_REQUIRED ACTION_
Lines from the one containing "ang = (np.arange(T, dtype=np.float32)[:, None]" through the end of the data below are to be transcribed exactly; leave out all others.

###

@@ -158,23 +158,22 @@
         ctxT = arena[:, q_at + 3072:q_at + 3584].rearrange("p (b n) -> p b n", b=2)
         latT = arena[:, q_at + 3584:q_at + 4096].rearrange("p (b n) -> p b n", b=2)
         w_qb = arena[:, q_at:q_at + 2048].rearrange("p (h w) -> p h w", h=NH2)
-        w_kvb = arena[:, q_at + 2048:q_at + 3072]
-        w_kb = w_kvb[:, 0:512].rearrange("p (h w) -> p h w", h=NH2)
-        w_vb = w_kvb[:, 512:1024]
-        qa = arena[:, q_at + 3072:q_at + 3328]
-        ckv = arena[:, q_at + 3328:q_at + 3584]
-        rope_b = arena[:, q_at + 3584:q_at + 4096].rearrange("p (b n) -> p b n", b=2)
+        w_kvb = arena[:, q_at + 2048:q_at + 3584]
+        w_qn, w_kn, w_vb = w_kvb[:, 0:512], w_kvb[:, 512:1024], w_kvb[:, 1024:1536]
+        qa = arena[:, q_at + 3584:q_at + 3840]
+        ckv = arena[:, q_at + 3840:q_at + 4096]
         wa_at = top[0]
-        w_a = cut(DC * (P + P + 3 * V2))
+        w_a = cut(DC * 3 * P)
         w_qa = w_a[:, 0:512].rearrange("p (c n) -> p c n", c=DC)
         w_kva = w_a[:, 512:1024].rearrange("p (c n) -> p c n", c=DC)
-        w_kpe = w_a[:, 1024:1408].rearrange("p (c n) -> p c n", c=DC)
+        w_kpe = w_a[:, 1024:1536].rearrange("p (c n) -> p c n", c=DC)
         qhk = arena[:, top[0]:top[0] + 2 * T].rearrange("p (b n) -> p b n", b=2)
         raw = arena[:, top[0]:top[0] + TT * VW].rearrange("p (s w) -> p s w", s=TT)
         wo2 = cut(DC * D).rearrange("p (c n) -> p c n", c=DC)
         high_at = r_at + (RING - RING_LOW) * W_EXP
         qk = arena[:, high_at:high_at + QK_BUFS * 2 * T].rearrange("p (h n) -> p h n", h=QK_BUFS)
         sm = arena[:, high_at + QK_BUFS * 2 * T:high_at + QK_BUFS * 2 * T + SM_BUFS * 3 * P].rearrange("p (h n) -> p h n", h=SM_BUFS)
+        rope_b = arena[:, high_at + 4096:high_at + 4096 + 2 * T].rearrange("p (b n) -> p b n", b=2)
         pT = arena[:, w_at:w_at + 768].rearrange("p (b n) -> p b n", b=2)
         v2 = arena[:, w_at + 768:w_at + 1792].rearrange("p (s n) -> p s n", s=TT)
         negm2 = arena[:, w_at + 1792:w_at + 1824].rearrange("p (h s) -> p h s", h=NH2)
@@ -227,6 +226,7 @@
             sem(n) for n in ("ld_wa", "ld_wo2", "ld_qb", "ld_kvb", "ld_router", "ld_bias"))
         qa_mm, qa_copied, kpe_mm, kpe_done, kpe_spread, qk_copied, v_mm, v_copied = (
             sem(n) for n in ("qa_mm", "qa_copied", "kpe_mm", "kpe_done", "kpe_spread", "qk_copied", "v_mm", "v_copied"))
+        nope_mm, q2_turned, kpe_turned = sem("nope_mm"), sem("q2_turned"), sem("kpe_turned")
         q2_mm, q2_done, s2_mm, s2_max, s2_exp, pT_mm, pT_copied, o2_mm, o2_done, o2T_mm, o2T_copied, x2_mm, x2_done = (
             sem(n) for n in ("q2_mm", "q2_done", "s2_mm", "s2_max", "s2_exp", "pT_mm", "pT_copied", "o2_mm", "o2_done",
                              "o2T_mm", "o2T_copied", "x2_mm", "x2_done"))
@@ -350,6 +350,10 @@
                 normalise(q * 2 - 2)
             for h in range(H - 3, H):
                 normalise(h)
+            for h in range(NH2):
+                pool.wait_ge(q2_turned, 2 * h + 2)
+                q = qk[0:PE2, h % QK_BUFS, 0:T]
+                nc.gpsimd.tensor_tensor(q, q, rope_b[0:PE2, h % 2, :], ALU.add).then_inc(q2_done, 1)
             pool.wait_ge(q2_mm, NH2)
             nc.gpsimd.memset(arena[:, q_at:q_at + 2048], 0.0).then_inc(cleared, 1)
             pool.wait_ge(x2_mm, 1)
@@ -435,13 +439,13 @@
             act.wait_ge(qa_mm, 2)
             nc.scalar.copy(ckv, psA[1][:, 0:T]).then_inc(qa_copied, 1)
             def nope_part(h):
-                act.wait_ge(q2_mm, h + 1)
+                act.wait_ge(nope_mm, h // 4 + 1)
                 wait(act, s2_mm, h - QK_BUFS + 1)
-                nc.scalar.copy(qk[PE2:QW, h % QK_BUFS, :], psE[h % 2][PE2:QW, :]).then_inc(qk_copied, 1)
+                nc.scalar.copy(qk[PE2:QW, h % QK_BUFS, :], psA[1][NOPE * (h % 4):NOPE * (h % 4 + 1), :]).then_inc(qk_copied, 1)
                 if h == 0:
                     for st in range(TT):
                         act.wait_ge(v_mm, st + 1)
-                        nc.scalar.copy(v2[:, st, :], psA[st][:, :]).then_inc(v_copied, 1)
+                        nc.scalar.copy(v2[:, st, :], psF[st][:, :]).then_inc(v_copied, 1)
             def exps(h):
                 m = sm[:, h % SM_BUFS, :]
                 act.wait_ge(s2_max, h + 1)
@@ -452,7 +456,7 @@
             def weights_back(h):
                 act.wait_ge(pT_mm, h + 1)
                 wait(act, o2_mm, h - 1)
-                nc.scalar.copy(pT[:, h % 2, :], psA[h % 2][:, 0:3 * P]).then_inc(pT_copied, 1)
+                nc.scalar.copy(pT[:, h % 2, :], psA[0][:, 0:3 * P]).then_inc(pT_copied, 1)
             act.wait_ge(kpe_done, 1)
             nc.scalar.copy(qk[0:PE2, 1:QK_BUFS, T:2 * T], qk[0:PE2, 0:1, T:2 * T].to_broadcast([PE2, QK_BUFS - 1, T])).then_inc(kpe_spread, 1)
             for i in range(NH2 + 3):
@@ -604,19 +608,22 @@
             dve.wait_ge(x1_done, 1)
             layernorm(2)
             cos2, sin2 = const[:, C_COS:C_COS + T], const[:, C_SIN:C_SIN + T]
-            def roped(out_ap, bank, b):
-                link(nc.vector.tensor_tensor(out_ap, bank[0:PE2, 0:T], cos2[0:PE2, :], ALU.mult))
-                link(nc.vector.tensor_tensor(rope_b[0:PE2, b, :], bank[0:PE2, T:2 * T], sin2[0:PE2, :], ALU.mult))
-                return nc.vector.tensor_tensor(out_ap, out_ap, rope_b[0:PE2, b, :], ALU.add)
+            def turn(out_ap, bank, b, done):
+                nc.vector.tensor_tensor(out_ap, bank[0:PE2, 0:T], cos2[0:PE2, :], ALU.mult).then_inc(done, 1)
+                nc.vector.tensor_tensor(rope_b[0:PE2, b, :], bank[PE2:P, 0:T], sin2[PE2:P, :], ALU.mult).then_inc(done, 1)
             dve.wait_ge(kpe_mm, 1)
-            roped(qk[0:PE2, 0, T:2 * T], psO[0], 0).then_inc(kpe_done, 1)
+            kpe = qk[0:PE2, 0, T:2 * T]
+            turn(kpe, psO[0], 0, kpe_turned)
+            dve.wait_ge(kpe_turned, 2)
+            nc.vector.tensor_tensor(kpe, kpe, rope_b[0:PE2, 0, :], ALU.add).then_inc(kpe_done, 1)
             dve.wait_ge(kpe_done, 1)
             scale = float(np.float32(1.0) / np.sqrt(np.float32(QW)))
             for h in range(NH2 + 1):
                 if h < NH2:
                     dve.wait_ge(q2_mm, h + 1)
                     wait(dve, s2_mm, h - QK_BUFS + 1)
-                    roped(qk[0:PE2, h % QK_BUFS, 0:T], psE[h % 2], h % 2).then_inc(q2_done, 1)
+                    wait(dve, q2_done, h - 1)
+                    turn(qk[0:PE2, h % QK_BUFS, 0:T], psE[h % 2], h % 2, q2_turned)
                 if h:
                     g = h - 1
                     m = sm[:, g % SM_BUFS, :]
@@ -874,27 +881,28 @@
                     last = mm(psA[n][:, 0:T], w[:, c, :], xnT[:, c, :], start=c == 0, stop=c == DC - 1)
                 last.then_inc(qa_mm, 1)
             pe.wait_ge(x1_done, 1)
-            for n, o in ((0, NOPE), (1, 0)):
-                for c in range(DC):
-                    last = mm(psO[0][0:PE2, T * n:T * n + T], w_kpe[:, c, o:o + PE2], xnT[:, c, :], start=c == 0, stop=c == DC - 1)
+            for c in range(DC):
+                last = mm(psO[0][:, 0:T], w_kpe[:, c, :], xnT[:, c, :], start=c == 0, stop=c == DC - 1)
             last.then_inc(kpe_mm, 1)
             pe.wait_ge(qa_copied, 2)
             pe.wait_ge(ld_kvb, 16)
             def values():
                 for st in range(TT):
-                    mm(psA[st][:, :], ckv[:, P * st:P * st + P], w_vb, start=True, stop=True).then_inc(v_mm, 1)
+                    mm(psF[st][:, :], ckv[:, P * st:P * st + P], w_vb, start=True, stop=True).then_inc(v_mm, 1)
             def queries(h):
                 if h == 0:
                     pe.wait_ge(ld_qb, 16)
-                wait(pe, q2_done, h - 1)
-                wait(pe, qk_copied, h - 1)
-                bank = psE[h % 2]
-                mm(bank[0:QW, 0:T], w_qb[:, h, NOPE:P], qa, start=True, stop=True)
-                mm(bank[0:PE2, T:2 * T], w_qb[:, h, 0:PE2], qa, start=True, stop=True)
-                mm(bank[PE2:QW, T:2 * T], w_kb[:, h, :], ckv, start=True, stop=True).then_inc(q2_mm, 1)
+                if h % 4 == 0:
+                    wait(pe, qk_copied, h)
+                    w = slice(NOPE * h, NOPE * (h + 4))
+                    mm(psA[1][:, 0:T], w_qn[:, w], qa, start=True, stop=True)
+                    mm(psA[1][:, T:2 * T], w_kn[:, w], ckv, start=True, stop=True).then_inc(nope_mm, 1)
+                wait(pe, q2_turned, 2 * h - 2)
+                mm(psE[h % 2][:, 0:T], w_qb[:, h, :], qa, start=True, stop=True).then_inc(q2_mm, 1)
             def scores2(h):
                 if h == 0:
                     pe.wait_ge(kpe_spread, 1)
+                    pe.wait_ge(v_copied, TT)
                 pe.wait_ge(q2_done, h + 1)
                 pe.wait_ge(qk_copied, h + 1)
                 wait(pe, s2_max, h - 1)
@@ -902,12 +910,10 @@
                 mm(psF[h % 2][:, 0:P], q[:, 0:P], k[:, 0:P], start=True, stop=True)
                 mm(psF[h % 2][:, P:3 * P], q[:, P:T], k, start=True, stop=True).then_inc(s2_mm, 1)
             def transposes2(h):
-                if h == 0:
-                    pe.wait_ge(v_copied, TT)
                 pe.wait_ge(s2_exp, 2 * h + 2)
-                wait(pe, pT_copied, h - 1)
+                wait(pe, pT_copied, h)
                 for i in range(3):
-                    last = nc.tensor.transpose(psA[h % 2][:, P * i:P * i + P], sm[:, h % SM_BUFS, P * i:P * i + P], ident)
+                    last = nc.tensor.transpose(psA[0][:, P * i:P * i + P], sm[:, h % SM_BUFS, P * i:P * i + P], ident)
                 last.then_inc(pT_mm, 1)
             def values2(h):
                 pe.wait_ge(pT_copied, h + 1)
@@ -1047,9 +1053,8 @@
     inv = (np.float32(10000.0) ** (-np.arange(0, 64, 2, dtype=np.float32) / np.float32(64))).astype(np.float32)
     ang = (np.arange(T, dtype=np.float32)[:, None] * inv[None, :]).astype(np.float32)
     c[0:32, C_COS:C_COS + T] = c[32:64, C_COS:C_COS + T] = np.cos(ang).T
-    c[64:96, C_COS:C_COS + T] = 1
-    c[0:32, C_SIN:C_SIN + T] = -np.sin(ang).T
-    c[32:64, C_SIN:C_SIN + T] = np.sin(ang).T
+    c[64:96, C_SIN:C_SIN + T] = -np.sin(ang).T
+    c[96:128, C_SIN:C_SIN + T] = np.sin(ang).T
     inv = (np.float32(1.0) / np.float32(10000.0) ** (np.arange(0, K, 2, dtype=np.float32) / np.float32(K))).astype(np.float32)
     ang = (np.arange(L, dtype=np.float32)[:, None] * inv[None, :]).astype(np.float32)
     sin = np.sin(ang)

###

_COMPLETED EXERCISE_
     ang = (np.arange(T, dtype=np.float32)[:, None] * inv[None, :]).astype(np.float32)
     c[0:32, C_COS:C_COS + T] = c[32:64, C_COS:C_COS + T] = np.cos(ang).T
-    c[64:96, C_COS:C_COS + T] = 1
-    c[0:32, C_SIN:C_SIN + T] = -np.sin(ang).T
-    c[32:64, C_SIN:C_SIN + T] = np.sin(ang).T
+    c[64:96, C_SIN:C_SIN + T] = -np.sin(ang).T
+    c[96:128, C_SIN:C_SIN + T] = np.sin(ang).T
     inv = (np.float32(1.0) / np.float32(10000.0) ** (np.arange(0, K, 2, dtype=np.float32) / np.float32(K))).astype(np.float32)
     ang = (np.arange(L, dtype=np.float32)[:, None] * inv[None, :]).astype(np.float32)
     sin = np.sin(ang)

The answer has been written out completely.